Small Benchmark: CUDA's Dynamic Parallelism
Introduction
I implemented some statistical methods for selectivity estimations in
DBMS in the last weeks and tried out the dynmaic parallelism feature of
the compute capability 3.5., which is available on the K20 and the GTX
780 as well as the GTX Titan. Dynamic Parallelism means in short that CUDA
kernels can start other kernels. You can use a different number of workgroups
and threads for the nested kernels, hence the term dynamic. Together with
the possbility to allocate global memory from inside kernels, which is
available since Fermi, this allows the developer to do almost everything
inside kernels without involving the CPU.

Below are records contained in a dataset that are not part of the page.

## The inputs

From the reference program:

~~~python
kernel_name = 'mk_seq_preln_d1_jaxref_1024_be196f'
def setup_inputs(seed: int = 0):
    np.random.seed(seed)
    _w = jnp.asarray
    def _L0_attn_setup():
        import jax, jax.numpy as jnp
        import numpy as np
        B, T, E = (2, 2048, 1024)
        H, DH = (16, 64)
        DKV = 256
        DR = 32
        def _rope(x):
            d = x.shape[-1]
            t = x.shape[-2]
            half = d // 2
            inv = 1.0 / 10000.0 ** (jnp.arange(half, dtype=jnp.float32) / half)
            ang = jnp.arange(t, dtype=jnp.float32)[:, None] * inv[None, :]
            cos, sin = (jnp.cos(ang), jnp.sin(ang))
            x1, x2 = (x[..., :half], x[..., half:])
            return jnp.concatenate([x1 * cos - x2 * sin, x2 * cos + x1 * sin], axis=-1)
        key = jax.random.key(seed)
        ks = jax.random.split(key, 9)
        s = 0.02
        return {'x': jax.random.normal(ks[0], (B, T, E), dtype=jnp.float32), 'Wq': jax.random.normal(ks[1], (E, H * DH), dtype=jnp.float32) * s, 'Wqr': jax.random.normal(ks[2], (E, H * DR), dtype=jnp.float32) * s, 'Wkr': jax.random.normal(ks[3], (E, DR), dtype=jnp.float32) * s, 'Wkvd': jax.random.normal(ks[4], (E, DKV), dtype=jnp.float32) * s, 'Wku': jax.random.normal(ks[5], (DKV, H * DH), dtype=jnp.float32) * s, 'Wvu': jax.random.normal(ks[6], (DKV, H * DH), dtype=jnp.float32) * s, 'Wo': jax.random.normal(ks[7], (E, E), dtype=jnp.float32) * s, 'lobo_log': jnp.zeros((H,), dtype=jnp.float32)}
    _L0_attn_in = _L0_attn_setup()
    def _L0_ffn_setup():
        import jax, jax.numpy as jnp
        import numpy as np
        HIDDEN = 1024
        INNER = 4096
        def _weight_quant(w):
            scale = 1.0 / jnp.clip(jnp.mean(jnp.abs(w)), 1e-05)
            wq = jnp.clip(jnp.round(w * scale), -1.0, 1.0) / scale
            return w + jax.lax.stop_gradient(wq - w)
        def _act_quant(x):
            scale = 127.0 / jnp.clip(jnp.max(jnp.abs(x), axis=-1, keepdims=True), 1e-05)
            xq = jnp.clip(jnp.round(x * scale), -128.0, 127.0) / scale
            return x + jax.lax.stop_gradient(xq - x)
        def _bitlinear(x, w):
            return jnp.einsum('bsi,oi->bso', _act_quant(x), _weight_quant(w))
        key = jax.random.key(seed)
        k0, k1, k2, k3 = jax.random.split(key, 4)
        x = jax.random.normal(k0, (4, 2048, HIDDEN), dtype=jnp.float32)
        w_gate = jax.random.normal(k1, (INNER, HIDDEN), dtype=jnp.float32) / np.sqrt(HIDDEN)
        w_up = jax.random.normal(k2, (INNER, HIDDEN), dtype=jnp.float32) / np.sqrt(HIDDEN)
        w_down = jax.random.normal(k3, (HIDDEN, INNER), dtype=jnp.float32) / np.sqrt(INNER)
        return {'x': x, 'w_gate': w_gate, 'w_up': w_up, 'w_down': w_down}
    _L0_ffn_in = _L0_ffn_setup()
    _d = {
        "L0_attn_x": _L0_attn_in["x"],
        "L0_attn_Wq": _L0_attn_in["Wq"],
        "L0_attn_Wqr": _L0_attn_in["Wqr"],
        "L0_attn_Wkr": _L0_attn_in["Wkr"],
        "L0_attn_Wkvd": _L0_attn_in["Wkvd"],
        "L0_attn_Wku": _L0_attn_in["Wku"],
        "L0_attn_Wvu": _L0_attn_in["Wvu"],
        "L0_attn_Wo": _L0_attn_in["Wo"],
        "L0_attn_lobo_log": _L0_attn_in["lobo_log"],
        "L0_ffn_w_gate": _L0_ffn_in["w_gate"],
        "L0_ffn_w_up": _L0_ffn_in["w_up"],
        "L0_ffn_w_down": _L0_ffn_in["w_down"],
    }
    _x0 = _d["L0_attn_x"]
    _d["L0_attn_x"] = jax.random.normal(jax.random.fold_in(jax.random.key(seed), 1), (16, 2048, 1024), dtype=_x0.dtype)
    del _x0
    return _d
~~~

After the first working implementation of my algorithms I also implemented
a version without dynamic parallelism and was surprise that this ran around
10% faster on the same GPU. So I did a little test-run to verify that the
slower execution time was because of dynamic parallelism.
Experiment
I call a simple multiply-kernel a thousand times.
#include <stdio.h>
#include <sys/time.h>
#include "cuda_runtime.h"
double time_in_seconds (void) {
struct timeval tv;
gettimeofday(&tv, NULL);
return (double)tv.tv_sec + (double)tv.tv_usec / 1000000.0;
}
__global__ void multiply(const double* a, const double* b, double*c) {
const int tidx = threadIdx.x + blockDim.x * blockIdx.x;
c[tidx] = a[tidx]*b[tidx];
}
__global__ void multiply_dynpar(const double* a, const double* b, double*c, const uint size, const uint runs = 1000) {
const uint numThreads = 256;
const uint numWG = size/numThreads;
for(uint r=0;r<runs;++r) {
multiply<<<numWG,numThreads>>>(a,b,c);
cudaDeviceSynchronize();
}
}
void multiply_trad(const double* a, const double* b, double*c, const uint size, const uint runs = 1000) {
const uint numThreads = 256;
const uint numWG = size/numThreads;
for(uint r=0;r<runs;++r) {
multiply<<<numWG,numThreads>>>(a,b,c);
cudaThreadSynchronize();
}
}
int main(int argc, char** argv) {
uint s = 1000*10;
if(argc>1) {
s = atoi(argv[1]);
printf("Size: %d\n",s);
}
double *dev_a, *dev_b, *dev_c;
cudaMalloc( (void**)&dev_a, s*sizeof(double));
cudaMalloc( (void**)&dev_b, s*sizeof(double));
cudaMalloc( (void**)&dev_c, s*sizeof(double));
double t1,t2;
for(int i=0;i<2;++i) {
t1 = time_in_seconds();
multiply_dynpar<<<1,1>>>(dev_a,dev_b,dev_c,s);
cudaThreadSynchronize();
t2 = time_in_seconds();
printf("Time dynp: %.3f\n", t2-t1);
t1 = time_in_seconds();
multiply_trad(dev_a,dev_b,dev_c,s);
t2 = time_in_seconds();
printf("Time trad: %.3f\n", t2-t1);
}
}
And here are the results:
> test_dynamicpar/Release/test_dynamicpar
Time trad: 0.023
Time dynp: 0.030
Time trad: 0.021
Time dynp: 0.029
> test_dynamicpar/Release/test_dynamicpar 100000
Size: 100000
Time trad: 0.039
Time dynp: 0.053
Time trad: 0.038
Time dynp: 0.052
> test_dynamicpar/Release/test_dynamicpar 1000000
Size: 1000000
Time trad: 0.181
Time dynp: 0.196
Time trad: 0.180
Time dynp: 0.195
> test_dynamicpar/Release/test_dynamicpar 10000000
Size: 10000000
Time trad: 1.604
Time dynp: 1.675
Time trad: 1.601
Time dynp: 1.675
As you can see, the execution time for the traditional approach is always a bit lower. If you have some explanation, I'll be happy to hear it.